El cine italiano tiene ese toque especial que se me hace tan familiar al ver muchos de sus filmes. He disfrutado enormemente las historias contadas por Tornatore, Fellini, Visconti, De Sica, Scola y, más recientemente, Paolo Sorrentino, heredero de toda esa desfachatez característica del cine italiano.
Sorrentino nos ha regalado joyas diferentes entre sí: La gran belleza, Il divo, Youth, y series como The Young Pope. Ahora nos trae su creación más íntima, cargada de sus risas, su dolor y los aromas de la juventud. En fin, una biografía plasmada para la gran pantalla o nuestros televisores.

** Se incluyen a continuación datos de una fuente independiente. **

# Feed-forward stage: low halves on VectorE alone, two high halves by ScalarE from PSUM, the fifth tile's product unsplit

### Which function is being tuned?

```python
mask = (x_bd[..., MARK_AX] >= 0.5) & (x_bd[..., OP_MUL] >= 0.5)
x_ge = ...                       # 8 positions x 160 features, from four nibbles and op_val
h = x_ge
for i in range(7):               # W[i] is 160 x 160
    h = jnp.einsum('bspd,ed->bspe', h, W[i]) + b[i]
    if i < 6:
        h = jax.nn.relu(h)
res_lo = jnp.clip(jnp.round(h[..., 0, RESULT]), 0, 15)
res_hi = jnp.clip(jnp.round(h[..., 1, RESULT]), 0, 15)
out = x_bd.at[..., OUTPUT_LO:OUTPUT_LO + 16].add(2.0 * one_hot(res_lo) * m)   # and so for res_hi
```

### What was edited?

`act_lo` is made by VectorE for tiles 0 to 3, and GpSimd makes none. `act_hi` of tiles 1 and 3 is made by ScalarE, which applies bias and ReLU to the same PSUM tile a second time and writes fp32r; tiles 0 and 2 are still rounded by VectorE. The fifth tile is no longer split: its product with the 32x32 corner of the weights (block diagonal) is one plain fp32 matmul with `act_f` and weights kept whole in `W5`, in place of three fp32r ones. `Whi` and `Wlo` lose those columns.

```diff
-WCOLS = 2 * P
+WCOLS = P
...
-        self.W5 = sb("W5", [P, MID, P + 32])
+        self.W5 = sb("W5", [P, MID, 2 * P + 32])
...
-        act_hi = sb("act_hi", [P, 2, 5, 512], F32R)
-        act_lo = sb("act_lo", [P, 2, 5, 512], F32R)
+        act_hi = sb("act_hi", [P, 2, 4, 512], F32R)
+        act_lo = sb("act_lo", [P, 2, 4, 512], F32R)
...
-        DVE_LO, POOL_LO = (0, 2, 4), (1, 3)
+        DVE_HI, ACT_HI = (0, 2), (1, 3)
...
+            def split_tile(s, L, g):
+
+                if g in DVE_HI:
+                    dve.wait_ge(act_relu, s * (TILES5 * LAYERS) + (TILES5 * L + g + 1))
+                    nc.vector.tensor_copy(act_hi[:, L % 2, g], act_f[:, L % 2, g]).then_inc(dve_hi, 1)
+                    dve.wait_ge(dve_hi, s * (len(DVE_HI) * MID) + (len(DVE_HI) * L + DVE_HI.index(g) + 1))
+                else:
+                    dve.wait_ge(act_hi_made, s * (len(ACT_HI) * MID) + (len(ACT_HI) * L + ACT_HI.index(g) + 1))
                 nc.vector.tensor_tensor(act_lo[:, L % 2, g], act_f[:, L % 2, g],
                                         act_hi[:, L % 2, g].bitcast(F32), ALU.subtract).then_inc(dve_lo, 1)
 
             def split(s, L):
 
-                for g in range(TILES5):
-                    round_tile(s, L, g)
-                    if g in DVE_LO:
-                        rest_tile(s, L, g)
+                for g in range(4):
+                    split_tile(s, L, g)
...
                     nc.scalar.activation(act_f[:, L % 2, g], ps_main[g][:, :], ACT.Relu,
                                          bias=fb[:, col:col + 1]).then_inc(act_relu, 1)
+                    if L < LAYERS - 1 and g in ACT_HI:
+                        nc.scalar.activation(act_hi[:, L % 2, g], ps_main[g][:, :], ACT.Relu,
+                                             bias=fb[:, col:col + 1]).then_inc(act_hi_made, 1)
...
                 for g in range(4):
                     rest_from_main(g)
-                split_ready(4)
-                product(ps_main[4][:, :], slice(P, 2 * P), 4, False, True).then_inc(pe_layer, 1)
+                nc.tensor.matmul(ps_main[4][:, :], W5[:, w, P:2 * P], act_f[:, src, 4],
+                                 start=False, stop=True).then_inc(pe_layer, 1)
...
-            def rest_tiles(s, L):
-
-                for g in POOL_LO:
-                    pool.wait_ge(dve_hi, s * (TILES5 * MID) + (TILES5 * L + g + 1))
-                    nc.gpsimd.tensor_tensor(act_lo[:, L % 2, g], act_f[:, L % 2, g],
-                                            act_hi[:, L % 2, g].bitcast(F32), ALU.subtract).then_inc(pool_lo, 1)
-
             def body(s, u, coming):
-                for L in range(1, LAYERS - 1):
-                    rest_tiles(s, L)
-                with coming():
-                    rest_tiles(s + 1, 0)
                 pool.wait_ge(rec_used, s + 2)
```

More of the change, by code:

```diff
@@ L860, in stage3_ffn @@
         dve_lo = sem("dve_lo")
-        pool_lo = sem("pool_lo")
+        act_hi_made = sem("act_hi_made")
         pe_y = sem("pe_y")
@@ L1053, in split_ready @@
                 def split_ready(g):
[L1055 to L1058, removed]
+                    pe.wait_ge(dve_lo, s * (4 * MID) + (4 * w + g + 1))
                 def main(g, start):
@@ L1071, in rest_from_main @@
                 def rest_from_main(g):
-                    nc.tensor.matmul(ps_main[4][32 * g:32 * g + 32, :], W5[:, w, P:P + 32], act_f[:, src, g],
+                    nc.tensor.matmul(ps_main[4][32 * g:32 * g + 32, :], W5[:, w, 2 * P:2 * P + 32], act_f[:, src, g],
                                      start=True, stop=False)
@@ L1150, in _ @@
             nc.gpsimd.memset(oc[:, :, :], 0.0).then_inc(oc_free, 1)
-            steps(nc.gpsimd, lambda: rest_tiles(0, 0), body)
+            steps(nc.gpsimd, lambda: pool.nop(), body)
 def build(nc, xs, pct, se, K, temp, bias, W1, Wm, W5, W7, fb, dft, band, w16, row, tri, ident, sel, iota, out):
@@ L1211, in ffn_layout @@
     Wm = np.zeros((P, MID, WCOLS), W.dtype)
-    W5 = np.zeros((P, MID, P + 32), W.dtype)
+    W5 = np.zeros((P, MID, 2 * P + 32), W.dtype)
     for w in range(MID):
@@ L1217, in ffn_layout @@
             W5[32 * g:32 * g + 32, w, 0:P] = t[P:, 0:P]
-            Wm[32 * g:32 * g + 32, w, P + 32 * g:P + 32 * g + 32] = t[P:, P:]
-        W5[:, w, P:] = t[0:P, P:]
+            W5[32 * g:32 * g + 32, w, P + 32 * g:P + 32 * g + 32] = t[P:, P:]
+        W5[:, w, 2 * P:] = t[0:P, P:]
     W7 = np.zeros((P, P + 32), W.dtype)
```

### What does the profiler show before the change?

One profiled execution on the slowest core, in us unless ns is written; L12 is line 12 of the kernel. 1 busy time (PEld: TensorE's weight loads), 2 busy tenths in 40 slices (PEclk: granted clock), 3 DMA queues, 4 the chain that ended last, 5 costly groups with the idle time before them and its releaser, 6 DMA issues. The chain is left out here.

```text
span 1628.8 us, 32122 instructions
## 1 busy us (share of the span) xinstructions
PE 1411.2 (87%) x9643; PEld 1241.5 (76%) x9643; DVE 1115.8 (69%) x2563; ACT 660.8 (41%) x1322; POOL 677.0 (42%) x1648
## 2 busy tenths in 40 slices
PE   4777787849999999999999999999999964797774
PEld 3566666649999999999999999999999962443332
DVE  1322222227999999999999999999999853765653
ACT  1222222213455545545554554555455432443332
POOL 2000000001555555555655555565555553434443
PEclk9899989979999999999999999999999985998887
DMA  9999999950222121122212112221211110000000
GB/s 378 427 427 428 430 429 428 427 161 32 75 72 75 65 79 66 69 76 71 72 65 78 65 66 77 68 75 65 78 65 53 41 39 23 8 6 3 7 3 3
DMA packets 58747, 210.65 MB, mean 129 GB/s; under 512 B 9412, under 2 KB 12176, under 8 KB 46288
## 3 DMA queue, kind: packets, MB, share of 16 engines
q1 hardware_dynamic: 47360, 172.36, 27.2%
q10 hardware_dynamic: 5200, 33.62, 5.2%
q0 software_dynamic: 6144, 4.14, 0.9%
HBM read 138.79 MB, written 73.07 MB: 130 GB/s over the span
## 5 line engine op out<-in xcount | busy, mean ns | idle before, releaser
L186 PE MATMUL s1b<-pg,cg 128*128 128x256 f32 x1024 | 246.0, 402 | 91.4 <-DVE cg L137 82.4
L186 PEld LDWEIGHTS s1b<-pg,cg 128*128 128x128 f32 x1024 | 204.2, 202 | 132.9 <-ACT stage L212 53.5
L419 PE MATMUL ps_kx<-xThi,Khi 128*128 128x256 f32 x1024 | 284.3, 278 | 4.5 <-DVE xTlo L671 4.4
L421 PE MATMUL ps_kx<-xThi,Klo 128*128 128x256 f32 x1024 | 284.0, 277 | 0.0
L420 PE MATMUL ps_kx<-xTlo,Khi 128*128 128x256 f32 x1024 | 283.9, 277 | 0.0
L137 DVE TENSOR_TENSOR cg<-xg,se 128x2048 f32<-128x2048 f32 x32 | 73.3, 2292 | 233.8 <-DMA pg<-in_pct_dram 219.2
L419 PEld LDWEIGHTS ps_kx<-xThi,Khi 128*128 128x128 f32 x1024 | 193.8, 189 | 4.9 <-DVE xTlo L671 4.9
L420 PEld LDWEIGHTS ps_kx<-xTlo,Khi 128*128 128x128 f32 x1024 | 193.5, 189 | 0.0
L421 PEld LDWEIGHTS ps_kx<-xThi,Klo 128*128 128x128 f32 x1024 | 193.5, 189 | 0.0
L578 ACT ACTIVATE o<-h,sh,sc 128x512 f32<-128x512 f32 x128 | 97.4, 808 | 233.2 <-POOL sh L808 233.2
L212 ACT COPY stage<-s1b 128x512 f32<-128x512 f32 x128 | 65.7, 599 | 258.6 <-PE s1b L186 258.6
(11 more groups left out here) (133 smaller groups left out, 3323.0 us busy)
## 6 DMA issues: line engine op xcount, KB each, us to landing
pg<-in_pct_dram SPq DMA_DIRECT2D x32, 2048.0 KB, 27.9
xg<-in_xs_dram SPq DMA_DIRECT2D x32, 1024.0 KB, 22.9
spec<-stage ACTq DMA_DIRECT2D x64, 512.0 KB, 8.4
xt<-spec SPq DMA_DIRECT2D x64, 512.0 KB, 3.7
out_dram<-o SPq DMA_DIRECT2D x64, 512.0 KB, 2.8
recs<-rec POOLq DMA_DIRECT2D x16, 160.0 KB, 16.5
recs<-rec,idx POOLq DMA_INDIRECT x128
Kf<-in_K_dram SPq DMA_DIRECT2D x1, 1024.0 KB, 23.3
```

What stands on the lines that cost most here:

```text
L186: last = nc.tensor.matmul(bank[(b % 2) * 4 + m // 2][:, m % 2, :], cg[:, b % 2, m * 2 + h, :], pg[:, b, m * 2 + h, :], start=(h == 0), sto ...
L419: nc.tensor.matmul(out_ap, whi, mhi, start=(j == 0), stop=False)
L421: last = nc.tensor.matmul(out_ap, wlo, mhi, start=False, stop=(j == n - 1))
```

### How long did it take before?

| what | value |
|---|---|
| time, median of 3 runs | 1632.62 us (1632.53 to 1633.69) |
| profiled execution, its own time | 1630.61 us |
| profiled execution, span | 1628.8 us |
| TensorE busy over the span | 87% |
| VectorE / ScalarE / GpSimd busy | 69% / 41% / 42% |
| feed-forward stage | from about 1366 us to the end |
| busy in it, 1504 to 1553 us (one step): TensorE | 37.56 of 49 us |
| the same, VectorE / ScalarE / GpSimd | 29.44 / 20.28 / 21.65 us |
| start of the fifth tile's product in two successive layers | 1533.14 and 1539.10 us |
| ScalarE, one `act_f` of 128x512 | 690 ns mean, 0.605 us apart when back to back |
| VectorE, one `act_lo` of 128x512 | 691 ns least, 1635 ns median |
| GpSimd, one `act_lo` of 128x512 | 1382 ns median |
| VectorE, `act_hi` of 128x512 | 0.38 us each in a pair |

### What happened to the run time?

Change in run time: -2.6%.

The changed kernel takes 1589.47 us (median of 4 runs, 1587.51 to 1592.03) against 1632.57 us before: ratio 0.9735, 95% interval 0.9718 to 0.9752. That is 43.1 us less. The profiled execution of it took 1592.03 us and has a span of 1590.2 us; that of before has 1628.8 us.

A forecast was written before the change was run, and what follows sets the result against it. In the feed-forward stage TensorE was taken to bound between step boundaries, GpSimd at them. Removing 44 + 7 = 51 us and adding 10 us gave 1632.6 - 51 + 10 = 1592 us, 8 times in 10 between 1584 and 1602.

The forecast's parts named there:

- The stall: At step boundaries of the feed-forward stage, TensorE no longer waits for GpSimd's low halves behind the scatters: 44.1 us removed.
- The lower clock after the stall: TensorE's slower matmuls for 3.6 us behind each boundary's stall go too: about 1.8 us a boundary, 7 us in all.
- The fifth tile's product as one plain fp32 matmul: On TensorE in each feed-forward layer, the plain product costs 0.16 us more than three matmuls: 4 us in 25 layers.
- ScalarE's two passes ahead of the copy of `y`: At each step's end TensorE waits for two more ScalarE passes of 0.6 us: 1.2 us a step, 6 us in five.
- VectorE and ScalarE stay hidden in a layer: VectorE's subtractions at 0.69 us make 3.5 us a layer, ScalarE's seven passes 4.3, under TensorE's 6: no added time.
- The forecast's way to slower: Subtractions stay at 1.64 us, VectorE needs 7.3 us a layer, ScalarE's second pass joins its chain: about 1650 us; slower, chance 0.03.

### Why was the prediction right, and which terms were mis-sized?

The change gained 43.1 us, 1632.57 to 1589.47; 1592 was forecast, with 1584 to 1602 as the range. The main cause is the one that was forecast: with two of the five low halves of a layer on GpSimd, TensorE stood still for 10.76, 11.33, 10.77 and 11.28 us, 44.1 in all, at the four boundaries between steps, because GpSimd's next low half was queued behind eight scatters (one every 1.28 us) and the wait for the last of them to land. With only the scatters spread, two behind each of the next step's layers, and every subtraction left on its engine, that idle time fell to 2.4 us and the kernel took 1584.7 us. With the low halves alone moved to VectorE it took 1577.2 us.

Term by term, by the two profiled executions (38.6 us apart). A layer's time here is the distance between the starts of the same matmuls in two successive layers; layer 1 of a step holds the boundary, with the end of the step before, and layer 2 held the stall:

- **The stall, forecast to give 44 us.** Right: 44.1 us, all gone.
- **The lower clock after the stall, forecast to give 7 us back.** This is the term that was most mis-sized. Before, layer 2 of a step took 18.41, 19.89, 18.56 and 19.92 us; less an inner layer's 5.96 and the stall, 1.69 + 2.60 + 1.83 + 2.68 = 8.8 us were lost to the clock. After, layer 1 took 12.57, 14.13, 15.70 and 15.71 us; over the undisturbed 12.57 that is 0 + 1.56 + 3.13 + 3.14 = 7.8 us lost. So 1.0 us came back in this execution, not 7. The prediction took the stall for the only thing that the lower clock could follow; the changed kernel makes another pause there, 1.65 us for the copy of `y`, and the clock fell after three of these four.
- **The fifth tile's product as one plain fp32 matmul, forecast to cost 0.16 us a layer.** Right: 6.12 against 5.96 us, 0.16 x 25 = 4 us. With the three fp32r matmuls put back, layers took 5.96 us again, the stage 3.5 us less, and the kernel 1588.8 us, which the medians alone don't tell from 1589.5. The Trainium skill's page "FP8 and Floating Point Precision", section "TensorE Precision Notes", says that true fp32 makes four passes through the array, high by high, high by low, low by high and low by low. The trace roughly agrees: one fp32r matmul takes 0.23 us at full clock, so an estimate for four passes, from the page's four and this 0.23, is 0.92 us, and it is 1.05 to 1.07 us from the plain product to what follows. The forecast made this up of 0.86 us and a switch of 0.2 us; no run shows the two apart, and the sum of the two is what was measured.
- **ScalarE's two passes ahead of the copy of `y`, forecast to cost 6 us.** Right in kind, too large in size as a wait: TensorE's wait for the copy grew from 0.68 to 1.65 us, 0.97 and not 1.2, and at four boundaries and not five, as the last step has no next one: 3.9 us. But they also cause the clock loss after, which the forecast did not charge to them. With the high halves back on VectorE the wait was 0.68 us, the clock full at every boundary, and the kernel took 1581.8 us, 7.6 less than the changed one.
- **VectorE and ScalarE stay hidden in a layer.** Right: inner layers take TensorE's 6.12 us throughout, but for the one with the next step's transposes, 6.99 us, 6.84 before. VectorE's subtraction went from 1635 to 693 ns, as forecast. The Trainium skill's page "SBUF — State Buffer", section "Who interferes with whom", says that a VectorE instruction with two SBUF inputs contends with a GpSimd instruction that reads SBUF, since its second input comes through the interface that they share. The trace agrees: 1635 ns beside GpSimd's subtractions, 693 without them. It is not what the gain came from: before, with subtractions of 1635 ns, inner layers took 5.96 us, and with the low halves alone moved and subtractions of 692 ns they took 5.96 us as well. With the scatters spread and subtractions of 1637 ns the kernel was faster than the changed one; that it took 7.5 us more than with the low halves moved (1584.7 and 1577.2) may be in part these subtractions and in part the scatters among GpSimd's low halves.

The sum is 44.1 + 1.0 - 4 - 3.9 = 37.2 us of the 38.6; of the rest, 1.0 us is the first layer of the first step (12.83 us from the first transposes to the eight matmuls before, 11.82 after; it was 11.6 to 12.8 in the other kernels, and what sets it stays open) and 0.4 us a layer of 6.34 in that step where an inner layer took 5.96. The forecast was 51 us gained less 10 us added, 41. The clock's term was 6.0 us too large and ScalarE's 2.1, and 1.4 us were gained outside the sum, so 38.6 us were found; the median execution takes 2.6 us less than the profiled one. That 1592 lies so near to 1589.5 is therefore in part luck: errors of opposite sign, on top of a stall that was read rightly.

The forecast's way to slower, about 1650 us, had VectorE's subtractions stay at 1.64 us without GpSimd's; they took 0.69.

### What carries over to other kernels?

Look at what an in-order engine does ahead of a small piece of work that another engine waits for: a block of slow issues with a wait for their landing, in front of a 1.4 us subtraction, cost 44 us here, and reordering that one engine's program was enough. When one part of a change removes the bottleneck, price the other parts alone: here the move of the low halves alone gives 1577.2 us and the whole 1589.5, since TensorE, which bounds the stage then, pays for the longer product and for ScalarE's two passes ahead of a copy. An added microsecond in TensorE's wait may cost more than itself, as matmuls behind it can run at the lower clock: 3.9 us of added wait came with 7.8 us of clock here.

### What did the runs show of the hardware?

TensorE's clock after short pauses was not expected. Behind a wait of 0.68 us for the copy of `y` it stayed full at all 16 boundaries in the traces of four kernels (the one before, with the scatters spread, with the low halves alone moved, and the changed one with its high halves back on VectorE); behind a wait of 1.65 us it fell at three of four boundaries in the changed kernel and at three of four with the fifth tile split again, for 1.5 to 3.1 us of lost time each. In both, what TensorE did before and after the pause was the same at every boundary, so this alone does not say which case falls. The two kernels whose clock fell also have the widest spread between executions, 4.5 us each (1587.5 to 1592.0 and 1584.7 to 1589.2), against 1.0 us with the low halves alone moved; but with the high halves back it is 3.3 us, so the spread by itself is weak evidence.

«Fue la mano de Dios» es un examen de conciencia que hace Sorrentino. Nos lleva a su ciudad natal, Nápoles, en los ochenta, para que vivamos a través de los ojos de Fabietto toda la metamorfosis de la adolescencia a la adultez. Y vaya manera de hacerlo. El inicio del filme es ya un gran aperitivo, una especie de sobrevuelo de Dios sobre la ciudad, para dar paso a una cátedra de encuadres maravillosos, delicados y hermosos cargados de un singularidad magnánima. Sí, suena incongruente, pero lo cotidiano Sorrentino lo convierte en arte puro. Es realismo mágico en el cine.